Every preset returns a ConfigDict with consistent top-level sections. The exact knobs vary per experiment, but the following structure is shared across the shipped configs:

  • trainer / exp_name / project_name / seed: global metadata used by main.py and logging utilities to find the correct trainer and namespace checkpoints.
  • data: dataloader paths, image size, batch size, and latent/raw toggles for choosing the pixel dataset / pre-extracted SD-VAE latents. Most fields come directly from _imagenet_data_presets, so new presets usually just point to a different preset key.
  • encoder: choice of latent encoder plus keyword arguments (e.g.

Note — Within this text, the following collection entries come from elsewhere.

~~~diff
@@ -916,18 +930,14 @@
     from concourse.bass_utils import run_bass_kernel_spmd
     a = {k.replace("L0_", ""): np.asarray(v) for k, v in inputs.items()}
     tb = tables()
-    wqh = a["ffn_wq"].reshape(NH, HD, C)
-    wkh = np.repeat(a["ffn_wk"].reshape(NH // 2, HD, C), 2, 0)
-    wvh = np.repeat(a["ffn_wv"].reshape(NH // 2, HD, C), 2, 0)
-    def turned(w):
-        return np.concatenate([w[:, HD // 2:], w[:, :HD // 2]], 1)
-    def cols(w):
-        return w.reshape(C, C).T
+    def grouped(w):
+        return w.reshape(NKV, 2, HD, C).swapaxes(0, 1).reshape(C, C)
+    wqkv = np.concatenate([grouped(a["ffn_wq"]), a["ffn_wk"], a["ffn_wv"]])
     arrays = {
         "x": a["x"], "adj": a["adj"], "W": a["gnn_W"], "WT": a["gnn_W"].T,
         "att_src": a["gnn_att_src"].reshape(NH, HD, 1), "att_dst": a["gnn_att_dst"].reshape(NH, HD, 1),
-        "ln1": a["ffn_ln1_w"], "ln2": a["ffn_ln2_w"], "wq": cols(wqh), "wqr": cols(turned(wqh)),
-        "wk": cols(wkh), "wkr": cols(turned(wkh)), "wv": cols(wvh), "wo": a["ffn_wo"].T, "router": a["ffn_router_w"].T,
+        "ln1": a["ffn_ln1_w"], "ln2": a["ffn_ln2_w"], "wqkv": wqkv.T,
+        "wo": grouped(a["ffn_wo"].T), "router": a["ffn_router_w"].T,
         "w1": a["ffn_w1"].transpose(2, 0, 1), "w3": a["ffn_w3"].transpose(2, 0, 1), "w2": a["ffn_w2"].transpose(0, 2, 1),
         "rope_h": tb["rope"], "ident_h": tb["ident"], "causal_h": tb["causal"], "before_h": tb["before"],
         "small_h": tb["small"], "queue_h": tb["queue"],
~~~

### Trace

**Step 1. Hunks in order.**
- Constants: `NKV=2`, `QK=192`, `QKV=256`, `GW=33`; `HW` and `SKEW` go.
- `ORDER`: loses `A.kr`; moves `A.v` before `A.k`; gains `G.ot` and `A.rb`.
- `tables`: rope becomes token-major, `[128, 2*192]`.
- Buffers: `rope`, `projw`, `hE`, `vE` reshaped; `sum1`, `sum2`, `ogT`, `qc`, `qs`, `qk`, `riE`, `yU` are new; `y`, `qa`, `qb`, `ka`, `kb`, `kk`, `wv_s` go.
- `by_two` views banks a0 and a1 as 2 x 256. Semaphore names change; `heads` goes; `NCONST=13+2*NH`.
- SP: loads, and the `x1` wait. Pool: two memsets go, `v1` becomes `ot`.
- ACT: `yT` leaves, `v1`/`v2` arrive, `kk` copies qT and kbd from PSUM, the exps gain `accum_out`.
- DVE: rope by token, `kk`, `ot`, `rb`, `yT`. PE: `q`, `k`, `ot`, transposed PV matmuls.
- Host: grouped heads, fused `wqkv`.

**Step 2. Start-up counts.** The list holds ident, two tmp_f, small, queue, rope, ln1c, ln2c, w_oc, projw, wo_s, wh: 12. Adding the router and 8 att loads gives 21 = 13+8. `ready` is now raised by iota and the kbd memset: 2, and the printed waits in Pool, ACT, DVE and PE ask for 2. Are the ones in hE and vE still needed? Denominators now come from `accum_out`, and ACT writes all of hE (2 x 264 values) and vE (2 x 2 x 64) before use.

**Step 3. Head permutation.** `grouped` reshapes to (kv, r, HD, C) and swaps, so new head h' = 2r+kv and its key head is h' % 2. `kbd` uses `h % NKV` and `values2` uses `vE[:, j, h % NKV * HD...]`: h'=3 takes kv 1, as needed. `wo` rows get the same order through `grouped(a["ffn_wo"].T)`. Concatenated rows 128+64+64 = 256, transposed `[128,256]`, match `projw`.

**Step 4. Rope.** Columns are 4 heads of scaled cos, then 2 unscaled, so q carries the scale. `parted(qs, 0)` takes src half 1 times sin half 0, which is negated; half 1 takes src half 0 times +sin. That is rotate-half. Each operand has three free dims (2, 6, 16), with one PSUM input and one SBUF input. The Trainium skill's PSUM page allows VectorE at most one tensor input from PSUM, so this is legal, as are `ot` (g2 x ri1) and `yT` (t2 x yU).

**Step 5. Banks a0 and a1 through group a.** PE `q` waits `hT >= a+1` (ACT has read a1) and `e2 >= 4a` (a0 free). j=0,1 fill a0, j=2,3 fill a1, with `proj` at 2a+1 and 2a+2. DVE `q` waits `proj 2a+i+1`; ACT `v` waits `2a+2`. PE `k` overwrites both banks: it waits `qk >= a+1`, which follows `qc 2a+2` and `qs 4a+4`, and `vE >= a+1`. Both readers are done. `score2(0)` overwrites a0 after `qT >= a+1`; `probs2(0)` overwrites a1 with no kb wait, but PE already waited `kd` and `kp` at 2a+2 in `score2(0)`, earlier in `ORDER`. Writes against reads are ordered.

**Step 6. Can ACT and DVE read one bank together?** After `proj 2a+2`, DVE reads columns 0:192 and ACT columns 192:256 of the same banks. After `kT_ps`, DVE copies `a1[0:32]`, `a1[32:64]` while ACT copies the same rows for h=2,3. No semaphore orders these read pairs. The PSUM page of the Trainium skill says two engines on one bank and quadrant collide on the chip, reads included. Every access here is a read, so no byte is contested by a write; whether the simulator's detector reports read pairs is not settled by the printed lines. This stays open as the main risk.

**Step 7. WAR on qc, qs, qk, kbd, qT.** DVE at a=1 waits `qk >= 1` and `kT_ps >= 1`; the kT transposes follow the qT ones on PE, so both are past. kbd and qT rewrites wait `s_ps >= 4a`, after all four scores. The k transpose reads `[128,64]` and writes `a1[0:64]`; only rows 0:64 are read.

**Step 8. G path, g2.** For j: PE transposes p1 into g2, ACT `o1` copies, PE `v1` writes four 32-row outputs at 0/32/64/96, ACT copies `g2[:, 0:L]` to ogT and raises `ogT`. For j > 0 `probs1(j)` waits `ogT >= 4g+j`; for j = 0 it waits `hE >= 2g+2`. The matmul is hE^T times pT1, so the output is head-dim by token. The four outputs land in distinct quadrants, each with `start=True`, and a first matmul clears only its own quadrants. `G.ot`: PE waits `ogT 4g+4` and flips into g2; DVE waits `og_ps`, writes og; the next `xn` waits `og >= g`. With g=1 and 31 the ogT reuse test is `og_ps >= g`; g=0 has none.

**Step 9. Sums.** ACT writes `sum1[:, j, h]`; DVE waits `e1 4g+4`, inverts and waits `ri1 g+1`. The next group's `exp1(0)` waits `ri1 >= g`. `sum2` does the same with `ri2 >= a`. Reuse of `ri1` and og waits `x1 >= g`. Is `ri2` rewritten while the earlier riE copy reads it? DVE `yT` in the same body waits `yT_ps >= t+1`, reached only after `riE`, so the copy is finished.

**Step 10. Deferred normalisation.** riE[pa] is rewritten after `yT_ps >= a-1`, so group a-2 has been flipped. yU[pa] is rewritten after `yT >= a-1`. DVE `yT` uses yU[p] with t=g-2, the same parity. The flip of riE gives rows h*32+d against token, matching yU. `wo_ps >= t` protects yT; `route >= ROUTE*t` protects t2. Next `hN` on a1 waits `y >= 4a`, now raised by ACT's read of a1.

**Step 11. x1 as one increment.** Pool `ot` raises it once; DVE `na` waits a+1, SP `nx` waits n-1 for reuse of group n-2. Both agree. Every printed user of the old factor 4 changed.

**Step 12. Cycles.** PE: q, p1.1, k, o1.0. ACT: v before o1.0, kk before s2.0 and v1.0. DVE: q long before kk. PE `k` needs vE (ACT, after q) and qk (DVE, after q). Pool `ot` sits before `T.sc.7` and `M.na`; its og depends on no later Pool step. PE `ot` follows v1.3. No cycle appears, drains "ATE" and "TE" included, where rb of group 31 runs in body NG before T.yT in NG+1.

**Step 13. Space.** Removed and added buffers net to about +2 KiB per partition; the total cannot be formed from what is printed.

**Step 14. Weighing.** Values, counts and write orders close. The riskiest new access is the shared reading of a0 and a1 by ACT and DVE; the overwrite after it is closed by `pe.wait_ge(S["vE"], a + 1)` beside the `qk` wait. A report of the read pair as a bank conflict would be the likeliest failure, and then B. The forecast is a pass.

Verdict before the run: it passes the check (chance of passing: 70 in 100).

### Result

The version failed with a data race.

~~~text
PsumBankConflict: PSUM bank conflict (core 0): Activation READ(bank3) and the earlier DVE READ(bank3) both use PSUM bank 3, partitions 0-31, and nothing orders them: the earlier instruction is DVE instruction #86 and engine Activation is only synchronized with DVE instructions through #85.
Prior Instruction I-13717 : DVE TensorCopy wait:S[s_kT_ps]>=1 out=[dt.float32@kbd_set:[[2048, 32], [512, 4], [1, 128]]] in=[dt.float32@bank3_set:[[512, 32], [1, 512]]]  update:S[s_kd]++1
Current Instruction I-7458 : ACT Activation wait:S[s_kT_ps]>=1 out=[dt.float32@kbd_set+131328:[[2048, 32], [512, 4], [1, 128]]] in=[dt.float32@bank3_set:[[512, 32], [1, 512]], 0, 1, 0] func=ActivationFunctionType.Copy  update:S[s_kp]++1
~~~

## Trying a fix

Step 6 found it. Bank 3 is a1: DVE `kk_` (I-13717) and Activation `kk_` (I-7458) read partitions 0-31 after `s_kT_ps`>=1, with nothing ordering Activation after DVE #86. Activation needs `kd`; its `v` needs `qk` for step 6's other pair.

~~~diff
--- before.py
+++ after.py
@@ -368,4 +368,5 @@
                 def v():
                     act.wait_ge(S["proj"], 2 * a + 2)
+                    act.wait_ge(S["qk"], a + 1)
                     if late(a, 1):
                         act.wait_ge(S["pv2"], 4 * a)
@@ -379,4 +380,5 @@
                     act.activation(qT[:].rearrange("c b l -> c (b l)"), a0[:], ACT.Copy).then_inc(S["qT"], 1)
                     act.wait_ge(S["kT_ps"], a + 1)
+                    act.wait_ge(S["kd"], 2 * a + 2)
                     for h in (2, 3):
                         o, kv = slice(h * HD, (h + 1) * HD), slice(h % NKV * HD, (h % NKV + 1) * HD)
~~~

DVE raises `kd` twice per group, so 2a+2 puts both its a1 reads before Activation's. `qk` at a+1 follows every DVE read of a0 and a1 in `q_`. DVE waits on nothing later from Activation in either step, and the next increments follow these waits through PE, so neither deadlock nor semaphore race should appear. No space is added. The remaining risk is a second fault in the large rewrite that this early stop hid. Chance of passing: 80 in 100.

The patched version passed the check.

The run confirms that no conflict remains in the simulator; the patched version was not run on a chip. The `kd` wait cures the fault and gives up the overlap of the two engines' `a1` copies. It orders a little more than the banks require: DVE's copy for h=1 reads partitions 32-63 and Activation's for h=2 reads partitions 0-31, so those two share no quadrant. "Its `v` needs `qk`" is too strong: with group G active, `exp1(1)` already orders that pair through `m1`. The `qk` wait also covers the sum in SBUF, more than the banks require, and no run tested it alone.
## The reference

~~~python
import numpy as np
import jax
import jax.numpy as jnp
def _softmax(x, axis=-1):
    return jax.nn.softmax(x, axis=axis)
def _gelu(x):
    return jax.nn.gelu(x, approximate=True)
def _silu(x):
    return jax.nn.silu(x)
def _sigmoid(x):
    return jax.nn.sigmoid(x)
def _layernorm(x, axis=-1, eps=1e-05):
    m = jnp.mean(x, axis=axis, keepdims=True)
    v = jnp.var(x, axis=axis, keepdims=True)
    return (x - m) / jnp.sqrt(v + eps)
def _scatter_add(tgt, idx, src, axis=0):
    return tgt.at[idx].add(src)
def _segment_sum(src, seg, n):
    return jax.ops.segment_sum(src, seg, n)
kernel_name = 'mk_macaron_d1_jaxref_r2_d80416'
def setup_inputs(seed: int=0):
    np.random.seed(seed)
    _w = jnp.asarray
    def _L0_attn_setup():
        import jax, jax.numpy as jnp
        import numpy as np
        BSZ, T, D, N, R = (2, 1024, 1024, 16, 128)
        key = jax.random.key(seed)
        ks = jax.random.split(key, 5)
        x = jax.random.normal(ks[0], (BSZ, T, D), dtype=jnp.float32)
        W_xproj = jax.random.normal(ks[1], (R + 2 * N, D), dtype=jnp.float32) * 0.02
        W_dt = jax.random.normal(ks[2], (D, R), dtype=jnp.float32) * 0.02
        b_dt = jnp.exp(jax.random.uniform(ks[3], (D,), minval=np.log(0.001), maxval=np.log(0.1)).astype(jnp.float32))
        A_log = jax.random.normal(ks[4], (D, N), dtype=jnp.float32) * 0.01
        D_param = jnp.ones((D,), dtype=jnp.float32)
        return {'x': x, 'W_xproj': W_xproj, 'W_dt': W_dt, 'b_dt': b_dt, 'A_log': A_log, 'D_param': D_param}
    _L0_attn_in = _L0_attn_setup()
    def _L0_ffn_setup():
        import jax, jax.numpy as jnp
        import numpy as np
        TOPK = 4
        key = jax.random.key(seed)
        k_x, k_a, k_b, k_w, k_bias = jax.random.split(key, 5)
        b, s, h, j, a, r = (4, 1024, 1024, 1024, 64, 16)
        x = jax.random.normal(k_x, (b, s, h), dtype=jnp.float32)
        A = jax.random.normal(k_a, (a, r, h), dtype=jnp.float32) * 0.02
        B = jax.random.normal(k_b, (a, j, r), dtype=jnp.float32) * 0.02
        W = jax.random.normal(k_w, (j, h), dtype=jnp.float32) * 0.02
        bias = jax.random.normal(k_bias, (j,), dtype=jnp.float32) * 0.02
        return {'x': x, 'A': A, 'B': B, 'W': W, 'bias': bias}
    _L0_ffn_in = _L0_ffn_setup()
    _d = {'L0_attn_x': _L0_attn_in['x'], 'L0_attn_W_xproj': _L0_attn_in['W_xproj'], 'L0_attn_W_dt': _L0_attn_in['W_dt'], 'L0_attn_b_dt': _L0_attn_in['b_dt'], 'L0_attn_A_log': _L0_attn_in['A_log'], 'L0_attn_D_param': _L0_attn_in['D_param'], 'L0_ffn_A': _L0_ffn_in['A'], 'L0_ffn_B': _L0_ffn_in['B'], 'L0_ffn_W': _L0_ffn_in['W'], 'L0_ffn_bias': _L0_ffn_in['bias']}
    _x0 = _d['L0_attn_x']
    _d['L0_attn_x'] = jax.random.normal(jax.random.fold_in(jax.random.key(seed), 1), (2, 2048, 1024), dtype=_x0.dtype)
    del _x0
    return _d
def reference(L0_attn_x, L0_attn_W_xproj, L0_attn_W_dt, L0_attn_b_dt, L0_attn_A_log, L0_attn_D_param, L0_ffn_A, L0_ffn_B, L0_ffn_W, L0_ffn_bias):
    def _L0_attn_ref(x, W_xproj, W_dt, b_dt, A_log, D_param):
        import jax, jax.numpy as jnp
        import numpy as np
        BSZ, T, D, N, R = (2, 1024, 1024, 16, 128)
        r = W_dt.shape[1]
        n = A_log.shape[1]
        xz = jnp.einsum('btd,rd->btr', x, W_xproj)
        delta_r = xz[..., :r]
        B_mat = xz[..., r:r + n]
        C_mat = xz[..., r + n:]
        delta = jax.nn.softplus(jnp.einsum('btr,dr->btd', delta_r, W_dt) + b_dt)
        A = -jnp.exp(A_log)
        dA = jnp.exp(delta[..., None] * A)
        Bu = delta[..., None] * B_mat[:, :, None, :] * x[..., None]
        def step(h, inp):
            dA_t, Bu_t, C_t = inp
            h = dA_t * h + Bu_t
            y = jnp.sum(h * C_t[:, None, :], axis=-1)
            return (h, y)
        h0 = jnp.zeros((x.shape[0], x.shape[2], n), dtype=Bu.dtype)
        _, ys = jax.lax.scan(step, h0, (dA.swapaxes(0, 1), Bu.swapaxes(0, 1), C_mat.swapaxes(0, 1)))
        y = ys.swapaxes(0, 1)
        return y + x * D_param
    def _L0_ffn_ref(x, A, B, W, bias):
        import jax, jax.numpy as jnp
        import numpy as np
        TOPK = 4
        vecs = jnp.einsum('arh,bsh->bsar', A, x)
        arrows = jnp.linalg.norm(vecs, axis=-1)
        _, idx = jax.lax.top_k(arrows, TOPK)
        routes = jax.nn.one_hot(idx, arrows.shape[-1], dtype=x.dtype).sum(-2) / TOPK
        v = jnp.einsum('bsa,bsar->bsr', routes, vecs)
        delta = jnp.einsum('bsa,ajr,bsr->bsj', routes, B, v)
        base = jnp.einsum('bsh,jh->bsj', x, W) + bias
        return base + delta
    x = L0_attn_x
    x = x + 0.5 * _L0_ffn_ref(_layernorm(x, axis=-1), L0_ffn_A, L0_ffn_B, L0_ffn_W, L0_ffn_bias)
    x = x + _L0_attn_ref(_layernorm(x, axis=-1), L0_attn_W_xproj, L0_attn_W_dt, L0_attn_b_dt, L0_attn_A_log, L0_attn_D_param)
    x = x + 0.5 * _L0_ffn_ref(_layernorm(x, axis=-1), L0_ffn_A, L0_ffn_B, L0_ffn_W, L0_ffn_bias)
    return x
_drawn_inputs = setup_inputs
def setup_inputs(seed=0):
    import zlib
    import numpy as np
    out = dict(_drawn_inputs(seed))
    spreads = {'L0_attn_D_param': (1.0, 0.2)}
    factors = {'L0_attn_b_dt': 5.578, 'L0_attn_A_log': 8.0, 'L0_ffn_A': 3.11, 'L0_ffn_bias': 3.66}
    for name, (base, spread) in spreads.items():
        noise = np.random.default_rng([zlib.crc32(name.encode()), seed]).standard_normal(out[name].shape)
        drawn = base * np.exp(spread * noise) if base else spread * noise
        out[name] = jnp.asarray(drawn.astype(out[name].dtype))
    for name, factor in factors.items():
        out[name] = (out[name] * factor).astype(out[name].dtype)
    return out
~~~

RGB encoder, Stability VAE statistics or RAE checkpoint paths). Values are cloned from the encoder presets in common_specs.py.
  • network: model hyperparameters such as patch size, hidden size, depth, attention heads, and feature flags (Lightning-specific options, MeanFlow switches, etc.). Presets swap between _dit_network_presets and _ddt_network_presets depending on the architecture.
  • interface: diffusion/flow formulation parameters. This includes the interface class (sit, mean_flow, etc.), time/noise distribution settings, and any auxiliary guidance knobs. Specialized configs (REPA, MeanFlow) extend this block with extra keys.
  • optimizer / learning_rate: optimizer type and schedule metadata. These keys feed directly into utils.initialize helpers.
  • sampler: evaluation sampler selection (heun, euler, euler-maruyama, euler_jump) and step counts. Optional sampling_time_kwargs tune the time grid.
  • ema: exponential moving average configuration (ema_class, decay).
  • checkpoint: options for utils.checkpoint, including save cadence, retention count, and async flags.
  • visualize: toggles for on-host sampling, guidance scale, and the reconstruction flag for latent encoders.
  • eval: evaluation loop parameters—detector choice, guidance sweeps, sample counts, and cadence.
  • sharding: mesh definition and partitioning rules. DiT defaults to replication, while REPA and Lightning variants demonstrate the FSDP template.
  • Optional blocks such as repa or repa.detector, and experiment-specific fields like pretrained_ckpt, can be added as new ConfigDicts hanging off the root.

Each *_class attribute is required to be defined as a string and to be looked up in initialize.py. We'll work to update it to be a Lazy Init object for better scalability.

Extending the Library

  1. Add new dataset or model entries to common_specs.py.
  2. Create a new get_config wrapper (or modify an existing one) to reference those presets.
  3. Document the invocation pattern so it can be launched via python main.py --config=configs/<file>.py:<preset>.
  4. Keep overrides CLI-friendly: every new leaf should be reachable through a dotted flag.